= Work order =
Each record below should be written out again exactly.

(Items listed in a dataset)
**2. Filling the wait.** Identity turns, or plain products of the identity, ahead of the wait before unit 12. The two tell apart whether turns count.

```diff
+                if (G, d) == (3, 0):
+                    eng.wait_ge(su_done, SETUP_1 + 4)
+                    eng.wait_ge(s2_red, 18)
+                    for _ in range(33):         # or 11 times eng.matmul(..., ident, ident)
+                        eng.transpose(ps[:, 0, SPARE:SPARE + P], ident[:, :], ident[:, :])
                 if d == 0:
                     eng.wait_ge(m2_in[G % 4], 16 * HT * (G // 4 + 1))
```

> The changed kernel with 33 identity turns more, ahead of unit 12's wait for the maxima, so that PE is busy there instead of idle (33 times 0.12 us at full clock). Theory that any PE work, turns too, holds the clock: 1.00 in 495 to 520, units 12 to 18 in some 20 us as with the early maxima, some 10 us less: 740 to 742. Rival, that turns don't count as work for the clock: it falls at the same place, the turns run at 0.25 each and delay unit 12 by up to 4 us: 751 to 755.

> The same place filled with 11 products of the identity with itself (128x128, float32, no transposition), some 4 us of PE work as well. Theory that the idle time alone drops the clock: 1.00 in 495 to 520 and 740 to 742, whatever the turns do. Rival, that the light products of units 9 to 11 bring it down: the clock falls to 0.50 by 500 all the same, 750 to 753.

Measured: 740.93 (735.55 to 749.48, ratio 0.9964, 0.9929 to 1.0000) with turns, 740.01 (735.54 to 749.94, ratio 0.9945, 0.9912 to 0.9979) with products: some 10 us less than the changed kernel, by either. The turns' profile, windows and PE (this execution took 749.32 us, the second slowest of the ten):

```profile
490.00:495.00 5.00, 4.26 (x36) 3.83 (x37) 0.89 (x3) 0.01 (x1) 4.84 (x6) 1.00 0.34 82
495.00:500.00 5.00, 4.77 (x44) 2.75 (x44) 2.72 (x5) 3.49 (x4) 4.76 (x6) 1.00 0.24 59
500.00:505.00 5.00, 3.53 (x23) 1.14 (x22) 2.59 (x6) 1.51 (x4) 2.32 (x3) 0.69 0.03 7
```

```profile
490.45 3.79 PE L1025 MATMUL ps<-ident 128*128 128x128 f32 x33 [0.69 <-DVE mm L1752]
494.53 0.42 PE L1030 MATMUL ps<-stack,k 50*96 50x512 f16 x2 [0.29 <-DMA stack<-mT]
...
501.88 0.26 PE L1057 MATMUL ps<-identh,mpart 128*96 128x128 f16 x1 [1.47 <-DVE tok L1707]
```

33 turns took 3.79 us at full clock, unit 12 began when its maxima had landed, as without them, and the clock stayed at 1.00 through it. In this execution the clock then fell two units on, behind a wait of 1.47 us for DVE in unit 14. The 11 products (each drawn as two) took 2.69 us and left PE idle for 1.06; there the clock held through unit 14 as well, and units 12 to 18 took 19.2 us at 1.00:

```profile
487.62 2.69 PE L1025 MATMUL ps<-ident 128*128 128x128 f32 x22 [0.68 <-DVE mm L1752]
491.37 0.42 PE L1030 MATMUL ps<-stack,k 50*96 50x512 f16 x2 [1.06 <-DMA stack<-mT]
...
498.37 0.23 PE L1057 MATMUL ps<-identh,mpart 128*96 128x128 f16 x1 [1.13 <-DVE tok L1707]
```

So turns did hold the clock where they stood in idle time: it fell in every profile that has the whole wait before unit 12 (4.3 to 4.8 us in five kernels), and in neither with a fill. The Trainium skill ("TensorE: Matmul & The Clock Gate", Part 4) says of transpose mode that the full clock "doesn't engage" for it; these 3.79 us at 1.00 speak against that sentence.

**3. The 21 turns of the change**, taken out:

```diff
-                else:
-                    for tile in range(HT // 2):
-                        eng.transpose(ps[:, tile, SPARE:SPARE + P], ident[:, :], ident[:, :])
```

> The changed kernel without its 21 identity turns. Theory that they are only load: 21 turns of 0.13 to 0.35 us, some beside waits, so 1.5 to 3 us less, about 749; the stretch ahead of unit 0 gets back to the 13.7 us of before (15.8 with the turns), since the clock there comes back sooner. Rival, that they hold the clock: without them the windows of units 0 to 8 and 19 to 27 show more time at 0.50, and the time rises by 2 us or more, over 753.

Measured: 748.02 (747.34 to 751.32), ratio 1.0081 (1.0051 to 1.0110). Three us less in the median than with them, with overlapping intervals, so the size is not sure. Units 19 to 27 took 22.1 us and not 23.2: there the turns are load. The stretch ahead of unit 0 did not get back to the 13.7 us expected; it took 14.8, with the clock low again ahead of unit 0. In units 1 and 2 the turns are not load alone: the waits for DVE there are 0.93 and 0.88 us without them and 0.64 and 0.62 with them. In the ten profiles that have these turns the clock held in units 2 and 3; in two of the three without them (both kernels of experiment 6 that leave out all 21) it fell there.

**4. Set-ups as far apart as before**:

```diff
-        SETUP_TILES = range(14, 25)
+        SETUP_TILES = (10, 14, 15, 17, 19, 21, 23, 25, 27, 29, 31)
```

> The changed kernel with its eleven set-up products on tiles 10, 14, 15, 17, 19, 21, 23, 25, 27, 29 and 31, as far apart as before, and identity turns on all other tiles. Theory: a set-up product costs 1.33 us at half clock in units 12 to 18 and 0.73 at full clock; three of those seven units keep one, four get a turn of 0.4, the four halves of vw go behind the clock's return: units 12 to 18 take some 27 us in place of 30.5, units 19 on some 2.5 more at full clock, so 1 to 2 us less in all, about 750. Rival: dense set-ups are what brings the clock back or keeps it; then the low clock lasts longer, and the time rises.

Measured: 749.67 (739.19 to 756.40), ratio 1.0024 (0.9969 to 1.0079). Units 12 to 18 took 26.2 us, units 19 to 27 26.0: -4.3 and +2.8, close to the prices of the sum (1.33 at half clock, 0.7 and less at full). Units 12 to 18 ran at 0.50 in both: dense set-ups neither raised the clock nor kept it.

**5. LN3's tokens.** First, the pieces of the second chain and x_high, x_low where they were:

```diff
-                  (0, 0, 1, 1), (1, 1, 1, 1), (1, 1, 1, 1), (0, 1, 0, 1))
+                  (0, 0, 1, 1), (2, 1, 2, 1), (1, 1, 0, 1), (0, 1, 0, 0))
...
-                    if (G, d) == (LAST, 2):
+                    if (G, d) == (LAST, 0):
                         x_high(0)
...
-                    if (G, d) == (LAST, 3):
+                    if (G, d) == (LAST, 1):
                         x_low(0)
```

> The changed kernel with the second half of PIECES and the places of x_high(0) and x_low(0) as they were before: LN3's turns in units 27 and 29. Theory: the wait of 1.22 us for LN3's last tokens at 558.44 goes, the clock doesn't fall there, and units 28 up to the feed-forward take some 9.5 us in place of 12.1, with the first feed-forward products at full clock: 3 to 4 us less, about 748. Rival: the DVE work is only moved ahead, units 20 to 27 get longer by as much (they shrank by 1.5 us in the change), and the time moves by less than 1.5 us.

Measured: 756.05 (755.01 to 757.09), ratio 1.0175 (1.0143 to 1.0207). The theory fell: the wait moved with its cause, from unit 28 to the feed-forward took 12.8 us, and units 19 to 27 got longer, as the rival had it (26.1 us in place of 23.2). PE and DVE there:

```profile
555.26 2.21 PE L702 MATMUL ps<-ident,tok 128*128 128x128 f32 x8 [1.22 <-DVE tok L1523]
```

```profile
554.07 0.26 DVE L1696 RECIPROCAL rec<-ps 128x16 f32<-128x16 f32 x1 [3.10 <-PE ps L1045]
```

= Written answer =
**2. Filling the wait.** Identity turns, or plain products of the identity, ahead of the wait before unit 12. The two tell apart whether turns count.

```diff
+                if (G, d) == (3, 0):
+                    eng.wait_ge(su_done, SETUP_1 + 4)
+                    eng.wait_ge(s2_red, 18)
+                    for _ in range(33):         # or 11 times eng.matmul(..., ident, ident)
+                        eng.transpose(ps[:, 0, SPARE:SPARE + P], ident[:, :], ident[:, :])
                 if d == 0:
                     eng.wait_ge(m2_in[G % 4], 16 * HT * (G // 4 + 1))
```

> The changed kernel with 33 identity turns more, ahead of unit 12's wait for the maxima, so that PE is busy there instead of idle (33 times 0.12 us at full clock). Theory that any PE work, turns too, holds the clock: 1.00 in 495 to 520, units 12 to 18 in some 20 us as with the early maxima, some 10 us less: 740 to 742. Rival, that turns don't count as work for the clock: it falls at the same place, the turns run at 0.25 each and delay unit 12 by up to 4 us: 751 to 755.

> The same place filled with 11 products of the identity with itself (128x128, float32, no transposition), some 4 us of PE work as well. Theory that the idle time alone drops the clock: 1.00 in 495 to 520 and 740 to 742, whatever the turns do. Rival, that the light products of units 9 to 11 bring it down: the clock falls to 0.50 by 500 all the same, 750 to 753.

Measured: 740.93 (735.55 to 749.48, ratio 0.9964, 0.9929 to 1.0000) with turns, 740.01 (735.54 to 749.94, ratio 0.9945, 0.9912 to 0.9979) with products: some 10 us less than the changed kernel, by either. The turns' profile, windows and PE (this execution took 749.32 us, the second slowest of the ten):

```profile
490.00:495.00 5.00, 4.26 (x36) 3.83 (x37) 0.89 (x3) 0.01 (x1) 4.84 (x6) 1.00 0.34 82
495.00:500.00 5.00, 4.77 (x44) 2.75 (x44) 2.72 (x5) 3.49 (x4) 4.76 (x6) 1.00 0.24 59
500.00:505.00 5.00, 3.53 (x23) 1.14 (x22) 2.59 (x6) 1.51 (x4) 2.32 (x3) 0.69 0.03 7
```

```profile
490.45 3.79 PE L1025 MATMUL ps<-ident 128*128 128x128 f32 x33 [0.69 <-DVE mm L1752]
494.53 0.42 PE L1030 MATMUL ps<-stack,k 50*96 50x512 f16 x2 [0.29 <-DMA stack<-mT]
...
501.88 0.26 PE L1057 MATMUL ps<-identh,mpart 128*96 128x128 f16 x1 [1.47 <-DVE tok L1707]
```

33 turns took 3.79 us at full clock, unit 12 began when its maxima had landed, as without them, and the clock stayed at 1.00 through it. In this execution the clock then fell two units on, behind a wait of 1.47 us for DVE in unit 14. The 11 products (each drawn as two) took 2.69 us and left PE idle for 1.06; there the clock held through unit 14 as well, and units 12 to 18 took 19.2 us at 1.00:

```profile
487.62 2.69 PE L1025 MATMUL ps<-ident 128*128 128x128 f32 x22 [0.68 <-DVE mm L1752]
491.37 0.42 PE L1030 MATMUL ps<-stack,k 50*96 50x512 f16 x2 [1.06 <-DMA stack<-mT]
...
498.37 0.23 PE L1057 MATMUL ps<-identh,mpart 128*96 128x128 f16 x1 [1.13 <-DVE tok L1707]
```

So turns did hold the clock where they stood in idle time: it fell in every profile that has the whole wait before unit 12 (4.3 to 4.8 us in five kernels), and in neither with a fill. The Trainium skill ("TensorE: Matmul & The Clock Gate", Part 4) says of transpose mode that the full clock "doesn't engage" for it; these 3.79 us at 1.00 speak against that sentence.

**3. The 21 turns of the change**, taken out:

```diff
-                else:
-                    for tile in range(HT // 2):
-                        eng.transpose(ps[:, tile, SPARE:SPARE + P], ident[:, :], ident[:, :])
```

> The changed kernel without its 21 identity turns. Theory that they are only load: 21 turns of 0.13 to 0.35 us, some beside waits, so 1.5 to 3 us less, about 749; the stretch ahead of unit 0 gets back to the 13.7 us of before (15.8 with the turns), since the clock there comes back sooner. Rival, that they hold the clock: without them the windows of units 0 to 8 and 19 to 27 show more time at 0.50, and the time rises by 2 us or more, over 753.

Measured: 748.02 (747.34 to 751.32), ratio 1.0081 (1.0051 to 1.0110). Three us less in the median than with them, with overlapping intervals, so the size is not sure. Units 19 to 27 took 22.1 us and not 23.2: there the turns are load. The stretch ahead of unit 0 did not get back to the 13.7 us expected; it took 14.8, with the clock low again ahead of unit 0. In units 1 and 2 the turns are not load alone: the waits for DVE there are 0.93 and 0.88 us without them and 0.64 and 0.62 with them. In the ten profiles that have these turns the clock held in units 2 and 3; in two of the three without them (both kernels of experiment 6 that leave out all 21) it fell there.

**4. Set-ups as far apart as before**:

```diff
-        SETUP_TILES = range(14, 25)
+        SETUP_TILES = (10, 14, 15, 17, 19, 21, 23, 25, 27, 29, 31)
```

> The changed kernel with its eleven set-up products on tiles 10, 14, 15, 17, 19, 21, 23, 25, 27, 29 and 31, as far apart as before, and identity turns on all other tiles. Theory: a set-up product costs 1.33 us at half clock in units 12 to 18 and 0.73 at full clock; three of those seven units keep one, four get a turn of 0.4, the four halves of vw go behind the clock's return: units 12 to 18 take some 27 us in place of 30.5, units 19 on some 2.5 more at full clock, so 1 to 2 us less in all, about 750. Rival: dense set-ups are what brings the clock back or keeps it; then the low clock lasts longer, and the time rises.

Measured: 749.67 (739.19 to 756.40), ratio 1.0024 (0.9969 to 1.0079). Units 12 to 18 took 26.2 us, units 19 to 27 26.0: -4.3 and +2.8, close to the prices of the sum (1.33 at half clock, 0.7 and less at full). Units 12 to 18 ran at 0.50 in both: dense set-ups neither raised the clock nor kept it.

**5. LN3's tokens.** First, the pieces of the second chain and x_high, x_low where they were:

```diff
-                  (0, 0, 1, 1), (1, 1, 1, 1), (1, 1, 1, 1), (0, 1, 0, 1))
+                  (0, 0, 1, 1), (2, 1, 2, 1), (1, 1, 0, 1), (0, 1, 0, 0))
...
-                    if (G, d) == (LAST, 2):
+                    if (G, d) == (LAST, 0):
                         x_high(0)
...
-                    if (G, d) == (LAST, 3):
+                    if (G, d) == (LAST, 1):
                         x_low(0)
```

> The changed kernel with the second half of PIECES and the places of x_high(0) and x_low(0) as they were before: LN3's turns in units 27 and 29. Theory: the wait of 1.22 us for LN3's last tokens at 558.44 goes, the clock doesn't fall there, and units 28 up to the feed-forward take some 9.5 us in place of 12.1, with the first feed-forward products at full clock: 3 to 4 us less, about 748. Rival: the DVE work is only moved ahead, units 20 to 27 get longer by as much (they shrank by 1.5 us in the change), and the time moves by less than 1.5 us.

Measured: 756.05 (755.01 to 757.09), ratio 1.0175 (1.0143 to 1.0207). The theory fell: the wait moved with its cause, from unit 28 to the feed-forward took 12.8 us, and units 19 to 27 got longer, as the rival had it (26.1 us in place of 23.2). PE and DVE there:

```profile
555.26 2.21 PE L702 MATMUL ps<-ident,tok 128*128 128x128 f32 x8 [1.22 <-DVE tok L1523]
```

```profile
554.07 0.26 DVE L1696 RECIPROCAL rec<-ps 128x16 f32<-128x16 f32 x1 [3.10 <-PE ps L1045]
```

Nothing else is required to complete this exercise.